In the early days of Mum’s Ngoh Hiang, Samuel had his doubts about its viability. “Ngoh hiang is very niche. Nobody thought it could be a business. But I thought, if Bee Cheng Hiang can sell only bak kwa, why can’t I?” he reasons. And instead of running it like a fashion label where he created designs ranging from casualwear to company uniforms, he decided to “do everything the opposite way” with food. “I made one product seem like a must-have for everyone, and it unexpectedly turned out to be a real business,” he explains.
For about a year after he started selling ngoh hiangs, Samuel enjoyed steady business even when more home-based ngoh hiang sellers popped up. “We started from selling 10 boxes a week. When there was good hype, we could sell up to 800 boxes a month,” he shares. “This was consistent for a year, and that was how we managed to survive the pandemic.”
4 of 5 Sales have gone down
But since June this year, Samuel says his sales have inexplicably “dropped by at least 50 per cent”. He tried coming up with promotions to attract customers, which worked for a short while. “Then it went down again,” he says, reckoning that it could be due to Covid-19 restrictions on gatherings and dining in. “My food is for gatherings.
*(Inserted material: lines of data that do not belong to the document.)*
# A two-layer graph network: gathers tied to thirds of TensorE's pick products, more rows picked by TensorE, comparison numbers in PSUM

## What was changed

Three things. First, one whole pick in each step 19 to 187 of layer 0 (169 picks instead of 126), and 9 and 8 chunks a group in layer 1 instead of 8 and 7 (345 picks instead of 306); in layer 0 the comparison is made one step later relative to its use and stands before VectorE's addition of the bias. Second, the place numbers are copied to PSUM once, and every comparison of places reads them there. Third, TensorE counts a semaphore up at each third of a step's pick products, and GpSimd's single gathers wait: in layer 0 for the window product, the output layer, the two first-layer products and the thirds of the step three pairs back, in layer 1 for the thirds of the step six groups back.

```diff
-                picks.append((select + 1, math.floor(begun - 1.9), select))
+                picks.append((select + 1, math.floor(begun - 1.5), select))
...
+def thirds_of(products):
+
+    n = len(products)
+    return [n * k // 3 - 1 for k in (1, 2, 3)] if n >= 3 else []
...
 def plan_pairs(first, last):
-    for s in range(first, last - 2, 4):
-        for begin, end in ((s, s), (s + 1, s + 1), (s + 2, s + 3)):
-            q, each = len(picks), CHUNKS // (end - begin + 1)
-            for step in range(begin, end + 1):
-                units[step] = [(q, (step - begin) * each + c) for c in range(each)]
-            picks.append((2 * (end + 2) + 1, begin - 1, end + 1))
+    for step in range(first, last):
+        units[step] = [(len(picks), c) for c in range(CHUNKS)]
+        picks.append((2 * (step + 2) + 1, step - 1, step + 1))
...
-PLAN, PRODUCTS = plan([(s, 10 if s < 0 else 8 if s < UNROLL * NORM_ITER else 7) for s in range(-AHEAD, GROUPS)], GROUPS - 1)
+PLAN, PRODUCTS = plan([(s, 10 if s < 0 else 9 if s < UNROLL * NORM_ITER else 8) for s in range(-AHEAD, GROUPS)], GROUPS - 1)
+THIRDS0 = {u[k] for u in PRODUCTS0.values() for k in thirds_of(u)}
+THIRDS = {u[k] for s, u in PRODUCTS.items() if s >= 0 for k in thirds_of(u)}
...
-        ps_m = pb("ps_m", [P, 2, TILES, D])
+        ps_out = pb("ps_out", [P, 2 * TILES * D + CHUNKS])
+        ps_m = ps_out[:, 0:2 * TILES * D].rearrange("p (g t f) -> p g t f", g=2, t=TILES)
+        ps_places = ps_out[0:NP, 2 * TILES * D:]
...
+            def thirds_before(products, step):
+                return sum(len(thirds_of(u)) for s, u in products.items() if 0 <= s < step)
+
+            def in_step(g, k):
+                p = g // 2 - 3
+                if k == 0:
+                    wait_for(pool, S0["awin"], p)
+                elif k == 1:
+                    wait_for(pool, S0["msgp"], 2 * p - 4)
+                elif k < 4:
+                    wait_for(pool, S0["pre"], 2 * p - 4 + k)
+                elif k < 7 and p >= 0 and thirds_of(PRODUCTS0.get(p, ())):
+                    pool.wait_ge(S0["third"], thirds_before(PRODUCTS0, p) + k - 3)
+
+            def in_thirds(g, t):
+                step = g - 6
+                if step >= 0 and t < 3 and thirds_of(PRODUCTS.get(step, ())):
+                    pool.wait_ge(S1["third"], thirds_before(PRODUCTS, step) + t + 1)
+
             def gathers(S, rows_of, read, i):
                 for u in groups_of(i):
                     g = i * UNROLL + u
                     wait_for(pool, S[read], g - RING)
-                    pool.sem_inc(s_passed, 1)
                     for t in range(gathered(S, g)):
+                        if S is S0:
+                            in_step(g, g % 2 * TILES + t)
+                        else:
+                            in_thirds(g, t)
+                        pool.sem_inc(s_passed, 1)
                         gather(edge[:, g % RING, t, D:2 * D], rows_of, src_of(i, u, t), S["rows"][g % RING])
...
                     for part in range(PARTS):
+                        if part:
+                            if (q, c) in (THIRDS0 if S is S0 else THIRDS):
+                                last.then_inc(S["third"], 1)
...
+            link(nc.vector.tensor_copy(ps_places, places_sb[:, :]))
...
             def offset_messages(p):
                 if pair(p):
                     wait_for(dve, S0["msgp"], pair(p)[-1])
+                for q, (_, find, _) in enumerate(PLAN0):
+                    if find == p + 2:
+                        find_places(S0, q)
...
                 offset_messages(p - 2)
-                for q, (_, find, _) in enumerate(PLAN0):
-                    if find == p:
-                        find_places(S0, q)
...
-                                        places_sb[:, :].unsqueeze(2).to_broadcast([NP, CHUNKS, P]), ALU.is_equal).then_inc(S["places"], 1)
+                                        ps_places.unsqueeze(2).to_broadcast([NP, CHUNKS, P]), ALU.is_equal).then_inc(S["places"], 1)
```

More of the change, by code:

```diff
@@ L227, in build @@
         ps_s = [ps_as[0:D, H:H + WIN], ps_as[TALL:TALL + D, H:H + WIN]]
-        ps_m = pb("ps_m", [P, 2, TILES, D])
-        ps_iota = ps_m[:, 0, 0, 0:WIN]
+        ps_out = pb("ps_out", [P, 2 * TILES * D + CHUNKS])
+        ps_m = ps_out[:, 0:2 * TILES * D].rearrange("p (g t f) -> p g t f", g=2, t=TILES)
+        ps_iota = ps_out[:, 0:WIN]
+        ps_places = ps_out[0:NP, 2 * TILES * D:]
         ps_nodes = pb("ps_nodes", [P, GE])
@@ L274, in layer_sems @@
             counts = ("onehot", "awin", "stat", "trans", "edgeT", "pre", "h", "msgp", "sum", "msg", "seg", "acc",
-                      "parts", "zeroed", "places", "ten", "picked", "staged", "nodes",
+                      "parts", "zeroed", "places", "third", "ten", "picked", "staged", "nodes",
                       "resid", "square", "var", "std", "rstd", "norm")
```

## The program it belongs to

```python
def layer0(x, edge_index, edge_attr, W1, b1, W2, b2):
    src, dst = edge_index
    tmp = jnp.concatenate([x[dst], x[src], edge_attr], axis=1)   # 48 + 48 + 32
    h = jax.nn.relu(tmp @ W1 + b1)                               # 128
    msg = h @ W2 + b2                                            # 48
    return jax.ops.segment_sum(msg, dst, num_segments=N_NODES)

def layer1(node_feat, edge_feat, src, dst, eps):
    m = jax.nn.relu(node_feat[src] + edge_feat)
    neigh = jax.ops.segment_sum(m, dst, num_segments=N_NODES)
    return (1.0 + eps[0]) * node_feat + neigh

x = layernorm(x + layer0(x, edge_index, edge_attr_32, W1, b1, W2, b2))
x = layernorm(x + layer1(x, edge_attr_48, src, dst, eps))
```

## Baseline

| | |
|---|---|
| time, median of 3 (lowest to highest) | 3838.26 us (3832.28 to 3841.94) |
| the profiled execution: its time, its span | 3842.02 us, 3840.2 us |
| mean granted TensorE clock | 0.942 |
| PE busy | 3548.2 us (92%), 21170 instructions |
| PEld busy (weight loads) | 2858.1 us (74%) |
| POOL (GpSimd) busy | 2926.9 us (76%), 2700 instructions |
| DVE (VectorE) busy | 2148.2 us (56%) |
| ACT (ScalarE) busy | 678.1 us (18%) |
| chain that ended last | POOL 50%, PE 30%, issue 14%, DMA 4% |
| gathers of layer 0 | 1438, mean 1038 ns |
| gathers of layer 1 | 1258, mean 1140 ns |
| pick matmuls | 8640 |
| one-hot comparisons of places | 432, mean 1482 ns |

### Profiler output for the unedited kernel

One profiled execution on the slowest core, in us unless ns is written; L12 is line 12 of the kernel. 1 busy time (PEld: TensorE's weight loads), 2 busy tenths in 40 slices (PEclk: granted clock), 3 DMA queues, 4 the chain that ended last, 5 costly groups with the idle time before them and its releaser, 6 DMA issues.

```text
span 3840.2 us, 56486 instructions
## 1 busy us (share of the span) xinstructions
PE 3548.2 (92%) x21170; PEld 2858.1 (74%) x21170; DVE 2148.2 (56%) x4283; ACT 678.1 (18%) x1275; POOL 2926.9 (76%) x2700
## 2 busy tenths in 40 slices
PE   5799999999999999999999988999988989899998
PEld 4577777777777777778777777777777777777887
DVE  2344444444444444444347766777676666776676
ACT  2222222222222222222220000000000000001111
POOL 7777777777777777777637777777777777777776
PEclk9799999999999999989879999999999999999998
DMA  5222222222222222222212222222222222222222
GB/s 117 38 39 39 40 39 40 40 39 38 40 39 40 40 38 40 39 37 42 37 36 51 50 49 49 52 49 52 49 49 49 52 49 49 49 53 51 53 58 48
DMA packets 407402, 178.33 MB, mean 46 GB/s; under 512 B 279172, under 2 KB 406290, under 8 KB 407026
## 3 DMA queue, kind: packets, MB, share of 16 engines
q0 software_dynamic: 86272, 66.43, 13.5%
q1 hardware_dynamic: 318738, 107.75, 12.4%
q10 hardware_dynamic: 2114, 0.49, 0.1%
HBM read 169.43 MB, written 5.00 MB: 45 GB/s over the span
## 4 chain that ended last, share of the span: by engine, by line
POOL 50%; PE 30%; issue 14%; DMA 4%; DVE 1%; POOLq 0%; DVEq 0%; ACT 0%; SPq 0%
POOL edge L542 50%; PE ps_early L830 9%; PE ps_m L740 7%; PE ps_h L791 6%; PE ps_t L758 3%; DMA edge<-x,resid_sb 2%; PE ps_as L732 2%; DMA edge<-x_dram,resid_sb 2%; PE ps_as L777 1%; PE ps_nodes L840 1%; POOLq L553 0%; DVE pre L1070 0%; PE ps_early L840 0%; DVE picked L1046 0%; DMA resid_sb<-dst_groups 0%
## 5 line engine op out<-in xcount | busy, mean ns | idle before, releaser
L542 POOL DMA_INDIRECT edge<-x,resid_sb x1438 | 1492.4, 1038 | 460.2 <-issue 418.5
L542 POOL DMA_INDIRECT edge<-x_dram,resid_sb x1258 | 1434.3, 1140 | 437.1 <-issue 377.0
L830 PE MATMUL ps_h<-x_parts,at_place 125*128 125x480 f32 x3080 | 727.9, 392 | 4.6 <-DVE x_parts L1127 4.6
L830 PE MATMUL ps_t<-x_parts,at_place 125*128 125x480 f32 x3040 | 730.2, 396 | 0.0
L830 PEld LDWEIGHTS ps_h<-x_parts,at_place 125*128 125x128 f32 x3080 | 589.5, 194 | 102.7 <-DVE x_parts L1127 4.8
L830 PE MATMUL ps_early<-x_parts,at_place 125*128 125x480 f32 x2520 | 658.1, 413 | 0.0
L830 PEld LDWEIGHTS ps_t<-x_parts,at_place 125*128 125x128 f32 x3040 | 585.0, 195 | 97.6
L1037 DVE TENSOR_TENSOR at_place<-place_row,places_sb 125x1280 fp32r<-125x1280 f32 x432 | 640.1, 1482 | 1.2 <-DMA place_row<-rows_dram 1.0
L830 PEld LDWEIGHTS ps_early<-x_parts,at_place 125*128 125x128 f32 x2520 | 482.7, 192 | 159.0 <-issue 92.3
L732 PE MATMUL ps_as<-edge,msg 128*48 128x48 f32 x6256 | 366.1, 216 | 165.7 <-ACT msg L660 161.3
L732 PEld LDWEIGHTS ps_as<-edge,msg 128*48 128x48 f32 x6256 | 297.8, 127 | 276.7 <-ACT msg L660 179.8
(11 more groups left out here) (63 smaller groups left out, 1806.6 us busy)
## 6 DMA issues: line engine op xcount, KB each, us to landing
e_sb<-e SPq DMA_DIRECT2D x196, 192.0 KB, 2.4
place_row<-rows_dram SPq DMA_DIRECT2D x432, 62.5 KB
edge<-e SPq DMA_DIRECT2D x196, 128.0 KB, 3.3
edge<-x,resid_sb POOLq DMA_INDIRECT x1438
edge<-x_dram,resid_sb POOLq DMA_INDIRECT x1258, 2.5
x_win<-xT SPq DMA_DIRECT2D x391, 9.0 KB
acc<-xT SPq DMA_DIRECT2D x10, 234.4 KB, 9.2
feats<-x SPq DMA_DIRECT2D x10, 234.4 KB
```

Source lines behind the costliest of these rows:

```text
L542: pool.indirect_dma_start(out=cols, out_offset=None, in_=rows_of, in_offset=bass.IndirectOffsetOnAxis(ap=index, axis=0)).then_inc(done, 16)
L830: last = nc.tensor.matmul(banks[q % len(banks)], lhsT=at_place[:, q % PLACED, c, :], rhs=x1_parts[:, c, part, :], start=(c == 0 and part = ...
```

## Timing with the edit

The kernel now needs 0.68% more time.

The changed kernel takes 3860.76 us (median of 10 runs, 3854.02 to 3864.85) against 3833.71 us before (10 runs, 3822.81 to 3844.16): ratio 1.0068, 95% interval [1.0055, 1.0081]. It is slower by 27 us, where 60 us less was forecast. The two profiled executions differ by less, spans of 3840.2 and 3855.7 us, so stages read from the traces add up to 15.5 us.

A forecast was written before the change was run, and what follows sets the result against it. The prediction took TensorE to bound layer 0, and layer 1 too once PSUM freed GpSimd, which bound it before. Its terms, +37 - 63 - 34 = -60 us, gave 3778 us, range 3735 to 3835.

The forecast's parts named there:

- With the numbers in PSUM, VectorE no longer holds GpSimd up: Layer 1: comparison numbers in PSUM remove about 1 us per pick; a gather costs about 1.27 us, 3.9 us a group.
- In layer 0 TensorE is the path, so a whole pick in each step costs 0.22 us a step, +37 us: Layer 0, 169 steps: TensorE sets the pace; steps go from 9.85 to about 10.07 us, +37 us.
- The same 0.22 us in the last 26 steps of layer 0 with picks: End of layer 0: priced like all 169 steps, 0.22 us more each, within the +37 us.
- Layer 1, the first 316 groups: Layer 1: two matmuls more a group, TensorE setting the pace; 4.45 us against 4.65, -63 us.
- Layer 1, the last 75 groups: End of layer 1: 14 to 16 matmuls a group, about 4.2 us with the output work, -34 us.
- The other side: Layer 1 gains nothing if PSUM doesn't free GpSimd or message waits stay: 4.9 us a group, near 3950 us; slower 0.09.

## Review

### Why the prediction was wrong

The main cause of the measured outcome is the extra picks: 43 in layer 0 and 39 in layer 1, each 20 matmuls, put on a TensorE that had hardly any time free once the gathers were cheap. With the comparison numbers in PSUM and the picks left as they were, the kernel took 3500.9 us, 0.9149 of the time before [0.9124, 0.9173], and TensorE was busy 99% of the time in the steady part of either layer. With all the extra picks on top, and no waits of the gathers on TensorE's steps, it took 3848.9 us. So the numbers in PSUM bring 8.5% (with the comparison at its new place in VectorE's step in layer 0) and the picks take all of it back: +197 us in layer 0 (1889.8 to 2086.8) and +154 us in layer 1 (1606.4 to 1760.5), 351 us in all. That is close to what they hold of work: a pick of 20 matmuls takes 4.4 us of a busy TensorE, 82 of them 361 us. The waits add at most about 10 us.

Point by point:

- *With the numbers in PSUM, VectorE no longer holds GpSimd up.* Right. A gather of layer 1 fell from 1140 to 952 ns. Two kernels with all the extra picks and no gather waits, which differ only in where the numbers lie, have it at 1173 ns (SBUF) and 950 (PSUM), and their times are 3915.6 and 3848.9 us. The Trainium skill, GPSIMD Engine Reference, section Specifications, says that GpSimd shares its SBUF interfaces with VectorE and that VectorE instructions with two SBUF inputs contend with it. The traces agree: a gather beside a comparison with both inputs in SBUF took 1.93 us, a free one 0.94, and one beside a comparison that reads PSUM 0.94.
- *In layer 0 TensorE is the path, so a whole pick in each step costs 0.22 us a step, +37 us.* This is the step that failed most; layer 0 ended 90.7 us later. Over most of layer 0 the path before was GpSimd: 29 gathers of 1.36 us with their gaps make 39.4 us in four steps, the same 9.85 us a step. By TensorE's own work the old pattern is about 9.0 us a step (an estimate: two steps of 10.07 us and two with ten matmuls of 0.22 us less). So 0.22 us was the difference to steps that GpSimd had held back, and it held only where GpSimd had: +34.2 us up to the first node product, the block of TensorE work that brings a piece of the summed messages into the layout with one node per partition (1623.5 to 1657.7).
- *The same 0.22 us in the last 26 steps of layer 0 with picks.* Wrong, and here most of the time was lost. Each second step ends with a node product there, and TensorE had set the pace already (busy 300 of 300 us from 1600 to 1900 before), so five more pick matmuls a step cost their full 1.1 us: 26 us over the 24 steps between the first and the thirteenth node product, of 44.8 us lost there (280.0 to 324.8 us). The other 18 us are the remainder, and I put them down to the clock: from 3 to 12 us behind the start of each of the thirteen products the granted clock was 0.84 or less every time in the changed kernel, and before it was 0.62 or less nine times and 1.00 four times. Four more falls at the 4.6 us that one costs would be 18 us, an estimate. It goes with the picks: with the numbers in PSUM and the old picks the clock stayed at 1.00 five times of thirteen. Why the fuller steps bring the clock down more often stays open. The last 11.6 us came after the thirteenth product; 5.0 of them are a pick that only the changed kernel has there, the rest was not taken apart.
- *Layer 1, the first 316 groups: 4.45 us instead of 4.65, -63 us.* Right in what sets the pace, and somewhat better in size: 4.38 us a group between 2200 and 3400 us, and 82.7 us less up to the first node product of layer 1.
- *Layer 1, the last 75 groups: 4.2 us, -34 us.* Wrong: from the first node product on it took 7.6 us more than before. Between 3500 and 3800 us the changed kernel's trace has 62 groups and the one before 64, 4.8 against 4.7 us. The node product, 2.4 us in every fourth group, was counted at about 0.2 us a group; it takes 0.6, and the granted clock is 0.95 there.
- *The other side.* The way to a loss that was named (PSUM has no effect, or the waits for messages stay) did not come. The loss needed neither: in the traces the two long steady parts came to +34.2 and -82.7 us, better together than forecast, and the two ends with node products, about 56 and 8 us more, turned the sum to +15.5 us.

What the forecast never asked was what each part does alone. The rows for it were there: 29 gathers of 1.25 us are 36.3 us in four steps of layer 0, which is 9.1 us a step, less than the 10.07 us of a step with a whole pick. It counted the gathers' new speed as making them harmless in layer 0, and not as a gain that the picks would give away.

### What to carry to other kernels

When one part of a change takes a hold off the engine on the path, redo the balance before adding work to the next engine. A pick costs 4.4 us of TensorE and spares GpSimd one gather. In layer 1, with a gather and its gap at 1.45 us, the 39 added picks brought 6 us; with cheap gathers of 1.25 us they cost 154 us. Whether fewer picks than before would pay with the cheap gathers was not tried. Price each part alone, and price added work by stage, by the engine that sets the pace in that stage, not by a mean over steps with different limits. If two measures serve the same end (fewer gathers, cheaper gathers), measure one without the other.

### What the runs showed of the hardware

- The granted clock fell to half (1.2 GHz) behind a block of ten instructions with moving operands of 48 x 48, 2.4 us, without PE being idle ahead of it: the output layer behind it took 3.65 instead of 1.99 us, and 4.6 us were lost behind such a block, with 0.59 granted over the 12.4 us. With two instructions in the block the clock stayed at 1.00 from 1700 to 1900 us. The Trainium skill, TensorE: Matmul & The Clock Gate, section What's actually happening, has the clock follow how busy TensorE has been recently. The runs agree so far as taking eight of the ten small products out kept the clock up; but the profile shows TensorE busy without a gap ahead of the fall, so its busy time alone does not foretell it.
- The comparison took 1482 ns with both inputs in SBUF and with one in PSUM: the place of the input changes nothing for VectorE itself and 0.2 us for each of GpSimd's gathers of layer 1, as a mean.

If you can only have two friends coming to your house, there’s no point in buying,” he surmises. But he adopts a can-do attitude: “We must be prepared for bad days, because we have had good days for a year. It’s part of running a business — how to maintain it when the hype is down.”

5 of 5He’s opening a dine-in cafe
Which is why Samuel has decided to open a standalone cafe to expand his customer base. The eatery, which is slated to open after Chinese New Year next year, is located within his father’s lighting shop in heartland Serangoon North, which will be semi-converted to house an F&B biz. “My dad’s business also took a hit, since his shop is the old-school kind and everyone is buying lighting from Taobao these days. His wish is for us to open a cafe with his extra space,” shares Samuel, who notes that it’s a more feasible spot than a mall. “If I open a kiosk in a shopping centre my sales will go up, but the rental will kill me,” he laughs.
Opening his own cafe, Samuel says, will allow him to cater to walk-in customers (he currently delivers online orders only on Fridays and Saturdays, as the rest of the week is spent on making ngoh hiang). “I realised that the dynamics have changed. People don’t want to wait to eat anymore. They want the food now,” he says. “With my new shop we will be able to entertain people who want ngoh hiang immediately, and we will hop onto delivery platforms so they can order anytime.”